When CGI DeepFake Luke Skywalker returned in The Book of Boba Fett, his robotic performance was noticeably more convincing. But there was something about his voice that was still … off. (In my group chat with my friends about the show, it was the first thing I commented on.) There was apparently a good reason for that: it was made entirely with AI. From Esquire:
Hamill didn't record lines for The Mandalorian, according to Jon Favreau. In Disney Gallery: Star Wars: The Mandalorian, he revealed, "Something people didn't realize is that his voice isn't real. His voice, the young Luke Skywalker voice, is completely synthesized using an application called Respeecher."
Read this horrifying description of Respeecher from a sound editor who worked on the series, Matthew Wood: "It's a neural network you feed information into and it learns," Wood says. "So I had archival material from Mark in that era. We had clean recorded ADR from the original films, a book on tape he'd done from those eras, and then also Star Wars radio plays he had done back in that time. I was able to get clean recordings of that, feed it into the system, and they were able to slice it up and feed their neural network to learn this data."

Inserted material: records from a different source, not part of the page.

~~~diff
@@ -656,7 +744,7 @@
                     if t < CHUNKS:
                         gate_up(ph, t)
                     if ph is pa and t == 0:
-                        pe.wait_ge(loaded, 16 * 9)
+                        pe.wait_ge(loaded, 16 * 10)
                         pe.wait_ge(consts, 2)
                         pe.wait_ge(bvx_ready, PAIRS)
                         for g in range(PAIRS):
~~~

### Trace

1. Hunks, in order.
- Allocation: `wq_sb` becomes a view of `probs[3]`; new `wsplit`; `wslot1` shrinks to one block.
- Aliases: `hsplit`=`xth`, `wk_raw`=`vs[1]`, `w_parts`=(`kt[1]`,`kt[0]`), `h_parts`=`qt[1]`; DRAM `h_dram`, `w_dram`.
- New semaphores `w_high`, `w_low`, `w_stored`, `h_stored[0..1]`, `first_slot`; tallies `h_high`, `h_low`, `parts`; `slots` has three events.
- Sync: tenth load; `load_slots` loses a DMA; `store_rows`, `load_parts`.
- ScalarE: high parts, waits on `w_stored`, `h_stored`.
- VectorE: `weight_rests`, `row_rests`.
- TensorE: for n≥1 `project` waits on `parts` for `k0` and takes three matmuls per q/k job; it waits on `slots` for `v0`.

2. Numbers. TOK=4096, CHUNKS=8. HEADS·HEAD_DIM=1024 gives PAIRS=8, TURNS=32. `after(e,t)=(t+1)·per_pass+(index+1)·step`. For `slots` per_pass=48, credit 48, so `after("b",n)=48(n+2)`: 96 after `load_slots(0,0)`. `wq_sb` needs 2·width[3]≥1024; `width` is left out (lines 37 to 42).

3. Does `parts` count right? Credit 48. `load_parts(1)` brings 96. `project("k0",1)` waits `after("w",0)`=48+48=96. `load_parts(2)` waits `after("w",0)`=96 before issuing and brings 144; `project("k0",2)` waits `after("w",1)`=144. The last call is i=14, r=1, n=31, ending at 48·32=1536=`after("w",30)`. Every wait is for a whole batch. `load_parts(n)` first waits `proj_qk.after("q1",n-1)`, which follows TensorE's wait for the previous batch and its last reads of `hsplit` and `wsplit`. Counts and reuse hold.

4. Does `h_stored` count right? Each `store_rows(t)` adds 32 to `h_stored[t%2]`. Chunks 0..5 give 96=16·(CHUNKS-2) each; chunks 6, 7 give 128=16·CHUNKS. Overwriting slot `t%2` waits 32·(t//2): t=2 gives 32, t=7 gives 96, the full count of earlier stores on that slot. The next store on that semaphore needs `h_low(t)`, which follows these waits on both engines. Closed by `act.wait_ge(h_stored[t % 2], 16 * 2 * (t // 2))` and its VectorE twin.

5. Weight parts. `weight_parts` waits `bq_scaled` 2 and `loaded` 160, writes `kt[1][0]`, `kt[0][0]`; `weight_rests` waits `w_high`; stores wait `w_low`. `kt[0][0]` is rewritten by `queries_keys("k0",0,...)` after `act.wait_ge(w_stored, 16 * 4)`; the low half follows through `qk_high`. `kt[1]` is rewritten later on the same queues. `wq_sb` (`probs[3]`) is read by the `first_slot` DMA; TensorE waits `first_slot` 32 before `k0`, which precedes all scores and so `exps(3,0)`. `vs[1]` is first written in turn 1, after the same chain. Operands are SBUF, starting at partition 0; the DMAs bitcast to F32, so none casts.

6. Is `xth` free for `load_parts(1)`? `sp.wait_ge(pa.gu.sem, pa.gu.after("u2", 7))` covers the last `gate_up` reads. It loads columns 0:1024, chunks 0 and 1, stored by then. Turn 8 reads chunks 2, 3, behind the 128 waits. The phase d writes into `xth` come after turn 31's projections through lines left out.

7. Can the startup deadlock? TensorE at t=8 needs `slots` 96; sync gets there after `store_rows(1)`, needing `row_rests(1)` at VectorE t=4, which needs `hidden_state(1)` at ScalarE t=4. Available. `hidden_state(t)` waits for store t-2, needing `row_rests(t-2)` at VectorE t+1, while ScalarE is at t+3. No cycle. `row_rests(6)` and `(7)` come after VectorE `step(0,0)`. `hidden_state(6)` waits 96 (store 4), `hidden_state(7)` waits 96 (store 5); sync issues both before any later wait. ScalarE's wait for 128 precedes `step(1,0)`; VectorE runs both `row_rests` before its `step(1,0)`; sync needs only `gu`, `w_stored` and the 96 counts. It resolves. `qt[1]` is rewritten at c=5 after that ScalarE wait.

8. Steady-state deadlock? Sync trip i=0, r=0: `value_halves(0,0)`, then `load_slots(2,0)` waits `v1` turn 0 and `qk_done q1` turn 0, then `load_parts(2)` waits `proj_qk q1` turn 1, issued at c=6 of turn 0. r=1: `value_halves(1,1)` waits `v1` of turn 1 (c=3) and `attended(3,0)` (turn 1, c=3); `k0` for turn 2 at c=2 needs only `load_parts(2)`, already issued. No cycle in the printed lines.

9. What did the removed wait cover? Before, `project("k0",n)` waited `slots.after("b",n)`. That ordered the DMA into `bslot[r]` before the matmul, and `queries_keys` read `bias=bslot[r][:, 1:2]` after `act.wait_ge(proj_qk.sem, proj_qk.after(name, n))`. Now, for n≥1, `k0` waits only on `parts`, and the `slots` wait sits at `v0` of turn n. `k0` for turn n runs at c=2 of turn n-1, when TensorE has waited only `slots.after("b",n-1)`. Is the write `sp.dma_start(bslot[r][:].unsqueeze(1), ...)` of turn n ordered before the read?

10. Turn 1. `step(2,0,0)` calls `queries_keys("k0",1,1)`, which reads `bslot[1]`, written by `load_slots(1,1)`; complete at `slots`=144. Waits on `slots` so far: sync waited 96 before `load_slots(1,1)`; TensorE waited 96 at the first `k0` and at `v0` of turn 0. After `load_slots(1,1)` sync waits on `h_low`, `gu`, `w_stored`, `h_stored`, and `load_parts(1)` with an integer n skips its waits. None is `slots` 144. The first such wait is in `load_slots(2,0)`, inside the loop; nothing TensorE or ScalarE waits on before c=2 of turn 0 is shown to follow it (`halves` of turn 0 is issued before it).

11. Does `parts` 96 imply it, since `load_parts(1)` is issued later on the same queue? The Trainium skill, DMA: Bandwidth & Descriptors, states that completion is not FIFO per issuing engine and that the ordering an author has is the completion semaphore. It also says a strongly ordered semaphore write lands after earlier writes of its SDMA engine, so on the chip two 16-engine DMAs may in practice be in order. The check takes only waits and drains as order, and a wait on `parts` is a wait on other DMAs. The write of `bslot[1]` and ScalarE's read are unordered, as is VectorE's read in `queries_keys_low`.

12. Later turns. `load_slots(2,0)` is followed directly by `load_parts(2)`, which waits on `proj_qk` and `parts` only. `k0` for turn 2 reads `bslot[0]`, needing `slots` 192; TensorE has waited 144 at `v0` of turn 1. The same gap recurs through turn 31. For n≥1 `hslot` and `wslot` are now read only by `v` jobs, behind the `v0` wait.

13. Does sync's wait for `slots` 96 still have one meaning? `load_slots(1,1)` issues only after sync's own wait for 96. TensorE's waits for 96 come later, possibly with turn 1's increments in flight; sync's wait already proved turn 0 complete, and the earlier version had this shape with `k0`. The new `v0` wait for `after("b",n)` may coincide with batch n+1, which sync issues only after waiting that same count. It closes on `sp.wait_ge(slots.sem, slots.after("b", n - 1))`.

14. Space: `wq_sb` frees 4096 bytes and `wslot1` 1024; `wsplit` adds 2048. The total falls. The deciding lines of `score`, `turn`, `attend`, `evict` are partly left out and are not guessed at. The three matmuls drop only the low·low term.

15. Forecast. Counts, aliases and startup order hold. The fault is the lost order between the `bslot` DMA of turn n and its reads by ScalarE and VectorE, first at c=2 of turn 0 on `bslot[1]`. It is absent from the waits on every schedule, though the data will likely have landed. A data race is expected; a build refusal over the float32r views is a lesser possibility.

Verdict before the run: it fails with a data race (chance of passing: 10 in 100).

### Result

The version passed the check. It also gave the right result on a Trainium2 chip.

Whereas Luke's physical performance was created by blending Mark Hamill with a younger actor, Disney apparently decided that it wasn't worth their time to hire noted VoiceOver artist Mark Hamill to voice a character played by Mark Hamill, and outsourced the job to a computer instead.
This is both creepy, and impressive, because it won't be long until that VoiceOver technology climbs out of the Uncanny Valley.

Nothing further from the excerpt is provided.